**WHAT IS NEEDED**
Go through the entries below and print, exactly, the lines starting at the one with "dve.wait_ge(slots_summed, 2)" and ending at the one with "diagonal = w_raw[j", keeping both ends and no others.
──────────────────────────────
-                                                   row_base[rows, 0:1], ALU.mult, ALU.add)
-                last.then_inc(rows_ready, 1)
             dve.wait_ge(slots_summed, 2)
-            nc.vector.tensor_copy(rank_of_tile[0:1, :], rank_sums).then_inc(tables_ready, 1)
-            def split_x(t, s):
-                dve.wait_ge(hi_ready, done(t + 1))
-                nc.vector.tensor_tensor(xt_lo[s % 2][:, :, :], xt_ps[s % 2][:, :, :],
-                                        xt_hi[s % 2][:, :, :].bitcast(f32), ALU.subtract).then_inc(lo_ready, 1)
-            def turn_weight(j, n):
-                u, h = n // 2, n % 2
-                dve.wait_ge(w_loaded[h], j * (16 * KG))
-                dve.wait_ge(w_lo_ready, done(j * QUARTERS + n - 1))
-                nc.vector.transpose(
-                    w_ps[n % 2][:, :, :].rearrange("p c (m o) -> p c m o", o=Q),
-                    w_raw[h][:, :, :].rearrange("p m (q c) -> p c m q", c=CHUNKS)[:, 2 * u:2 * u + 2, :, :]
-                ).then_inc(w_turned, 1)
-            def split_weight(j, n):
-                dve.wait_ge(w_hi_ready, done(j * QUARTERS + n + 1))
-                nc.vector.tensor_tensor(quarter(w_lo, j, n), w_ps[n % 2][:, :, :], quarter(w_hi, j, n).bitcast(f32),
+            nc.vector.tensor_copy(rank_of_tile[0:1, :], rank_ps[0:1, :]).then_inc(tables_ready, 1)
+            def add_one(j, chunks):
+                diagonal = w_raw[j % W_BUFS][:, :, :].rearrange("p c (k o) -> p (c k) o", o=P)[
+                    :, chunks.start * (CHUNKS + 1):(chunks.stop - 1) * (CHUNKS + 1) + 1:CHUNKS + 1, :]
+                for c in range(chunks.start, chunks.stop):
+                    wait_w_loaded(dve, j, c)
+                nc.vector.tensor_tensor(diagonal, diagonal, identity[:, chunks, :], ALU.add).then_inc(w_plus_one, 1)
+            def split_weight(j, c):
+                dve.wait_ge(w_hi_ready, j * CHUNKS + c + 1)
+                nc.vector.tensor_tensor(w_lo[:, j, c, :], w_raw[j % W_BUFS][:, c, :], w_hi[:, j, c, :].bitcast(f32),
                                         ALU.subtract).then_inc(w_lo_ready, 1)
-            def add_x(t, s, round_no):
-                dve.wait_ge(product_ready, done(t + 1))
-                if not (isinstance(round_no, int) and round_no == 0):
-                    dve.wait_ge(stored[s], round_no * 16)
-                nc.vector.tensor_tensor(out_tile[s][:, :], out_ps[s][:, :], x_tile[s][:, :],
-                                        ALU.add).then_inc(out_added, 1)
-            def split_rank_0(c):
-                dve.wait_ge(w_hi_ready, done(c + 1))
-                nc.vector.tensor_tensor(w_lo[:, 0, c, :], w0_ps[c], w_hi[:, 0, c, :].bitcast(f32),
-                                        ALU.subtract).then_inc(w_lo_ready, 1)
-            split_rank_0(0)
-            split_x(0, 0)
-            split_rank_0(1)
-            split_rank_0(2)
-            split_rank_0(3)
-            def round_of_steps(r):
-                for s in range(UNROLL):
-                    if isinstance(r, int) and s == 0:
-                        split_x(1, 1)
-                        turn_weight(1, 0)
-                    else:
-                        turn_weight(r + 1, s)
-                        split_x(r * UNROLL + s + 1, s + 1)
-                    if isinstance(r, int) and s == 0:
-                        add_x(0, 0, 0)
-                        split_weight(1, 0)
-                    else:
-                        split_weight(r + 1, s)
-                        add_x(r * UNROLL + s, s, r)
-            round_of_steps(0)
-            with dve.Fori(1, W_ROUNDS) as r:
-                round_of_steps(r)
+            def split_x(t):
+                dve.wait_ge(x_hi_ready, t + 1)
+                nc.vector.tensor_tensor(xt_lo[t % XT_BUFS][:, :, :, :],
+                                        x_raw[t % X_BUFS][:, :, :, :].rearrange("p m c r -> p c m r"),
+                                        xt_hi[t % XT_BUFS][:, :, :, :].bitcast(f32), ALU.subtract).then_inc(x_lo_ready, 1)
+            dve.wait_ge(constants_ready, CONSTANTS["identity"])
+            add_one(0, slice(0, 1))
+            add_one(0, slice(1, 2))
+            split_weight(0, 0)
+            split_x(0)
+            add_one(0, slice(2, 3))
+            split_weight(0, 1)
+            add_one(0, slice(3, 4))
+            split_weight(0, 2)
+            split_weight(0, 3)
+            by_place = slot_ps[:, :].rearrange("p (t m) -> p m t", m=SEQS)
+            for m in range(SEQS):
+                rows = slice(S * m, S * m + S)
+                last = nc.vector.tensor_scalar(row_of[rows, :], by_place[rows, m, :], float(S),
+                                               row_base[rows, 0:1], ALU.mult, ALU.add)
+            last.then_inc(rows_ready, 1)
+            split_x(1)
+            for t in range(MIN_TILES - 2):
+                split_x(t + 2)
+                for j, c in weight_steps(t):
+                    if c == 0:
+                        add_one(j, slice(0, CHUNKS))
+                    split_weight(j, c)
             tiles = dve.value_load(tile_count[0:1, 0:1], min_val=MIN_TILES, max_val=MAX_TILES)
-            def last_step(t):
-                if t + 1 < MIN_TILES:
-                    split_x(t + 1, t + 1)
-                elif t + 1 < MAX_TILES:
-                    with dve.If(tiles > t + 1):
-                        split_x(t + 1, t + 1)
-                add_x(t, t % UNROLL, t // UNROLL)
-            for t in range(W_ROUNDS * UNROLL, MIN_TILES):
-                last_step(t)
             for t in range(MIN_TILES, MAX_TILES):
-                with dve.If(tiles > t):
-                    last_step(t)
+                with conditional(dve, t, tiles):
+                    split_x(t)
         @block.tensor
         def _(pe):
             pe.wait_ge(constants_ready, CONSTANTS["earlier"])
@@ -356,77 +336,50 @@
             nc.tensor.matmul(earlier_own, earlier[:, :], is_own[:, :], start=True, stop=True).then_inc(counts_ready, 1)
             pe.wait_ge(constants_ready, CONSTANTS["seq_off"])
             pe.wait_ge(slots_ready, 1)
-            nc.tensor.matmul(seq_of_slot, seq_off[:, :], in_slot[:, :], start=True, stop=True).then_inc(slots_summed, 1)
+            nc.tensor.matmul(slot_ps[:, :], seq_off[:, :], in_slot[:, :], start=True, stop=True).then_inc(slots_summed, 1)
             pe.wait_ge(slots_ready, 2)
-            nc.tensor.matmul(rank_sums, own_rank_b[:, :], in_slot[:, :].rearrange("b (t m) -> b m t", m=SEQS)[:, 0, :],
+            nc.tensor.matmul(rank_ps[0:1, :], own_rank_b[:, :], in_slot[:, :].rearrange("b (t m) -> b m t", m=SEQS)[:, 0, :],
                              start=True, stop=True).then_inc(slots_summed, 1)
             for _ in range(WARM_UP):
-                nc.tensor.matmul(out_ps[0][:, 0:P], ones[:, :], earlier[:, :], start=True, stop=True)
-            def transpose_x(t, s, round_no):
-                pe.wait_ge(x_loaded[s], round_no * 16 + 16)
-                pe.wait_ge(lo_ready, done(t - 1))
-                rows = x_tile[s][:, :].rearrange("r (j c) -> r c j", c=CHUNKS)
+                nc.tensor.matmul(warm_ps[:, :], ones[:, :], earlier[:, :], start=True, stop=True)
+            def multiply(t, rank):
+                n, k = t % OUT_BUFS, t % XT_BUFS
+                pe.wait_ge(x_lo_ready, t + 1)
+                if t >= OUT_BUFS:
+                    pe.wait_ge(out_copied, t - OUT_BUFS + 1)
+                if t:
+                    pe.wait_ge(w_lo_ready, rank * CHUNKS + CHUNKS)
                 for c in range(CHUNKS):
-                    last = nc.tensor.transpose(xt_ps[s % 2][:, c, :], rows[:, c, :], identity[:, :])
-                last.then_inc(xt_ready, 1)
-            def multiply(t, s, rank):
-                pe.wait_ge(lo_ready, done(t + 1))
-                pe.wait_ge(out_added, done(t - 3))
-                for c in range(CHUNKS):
──────────────────────────────
**ANSWER SPACE**
             dve.wait_ge(slots_summed, 2)
-            nc.vector.tensor_copy(rank_of_tile[0:1, :], rank_sums).then_inc(tables_ready, 1)
-            def split_x(t, s):
-                dve.wait_ge(hi_ready, done(t + 1))
-                nc.vector.tensor_tensor(xt_lo[s % 2][:, :, :], xt_ps[s % 2][:, :, :],
-                                        xt_hi[s % 2][:, :, :].bitcast(f32), ALU.subtract).then_inc(lo_ready, 1)
-            def turn_weight(j, n):
-                u, h = n // 2, n % 2
-                dve.wait_ge(w_loaded[h], j * (16 * KG))
-                dve.wait_ge(w_lo_ready, done(j * QUARTERS + n - 1))
-                nc.vector.transpose(
-                    w_ps[n % 2][:, :, :].rearrange("p c (m o) -> p c m o", o=Q),
-                    w_raw[h][:, :, :].rearrange("p m (q c) -> p c m q", c=CHUNKS)[:, 2 * u:2 * u + 2, :, :]
-                ).then_inc(w_turned, 1)
-            def split_weight(j, n):
-                dve.wait_ge(w_hi_ready, done(j * QUARTERS + n + 1))
-                nc.vector.tensor_tensor(quarter(w_lo, j, n), w_ps[n % 2][:, :, :], quarter(w_hi, j, n).bitcast(f32),
+            nc.vector.tensor_copy(rank_of_tile[0:1, :], rank_ps[0:1, :]).then_inc(tables_ready, 1)
+            def add_one(j, chunks):
+                diagonal = w_raw[j % W_BUFS][:, :, :].rearrange("p c (k o) -> p (c k) o", o=P)[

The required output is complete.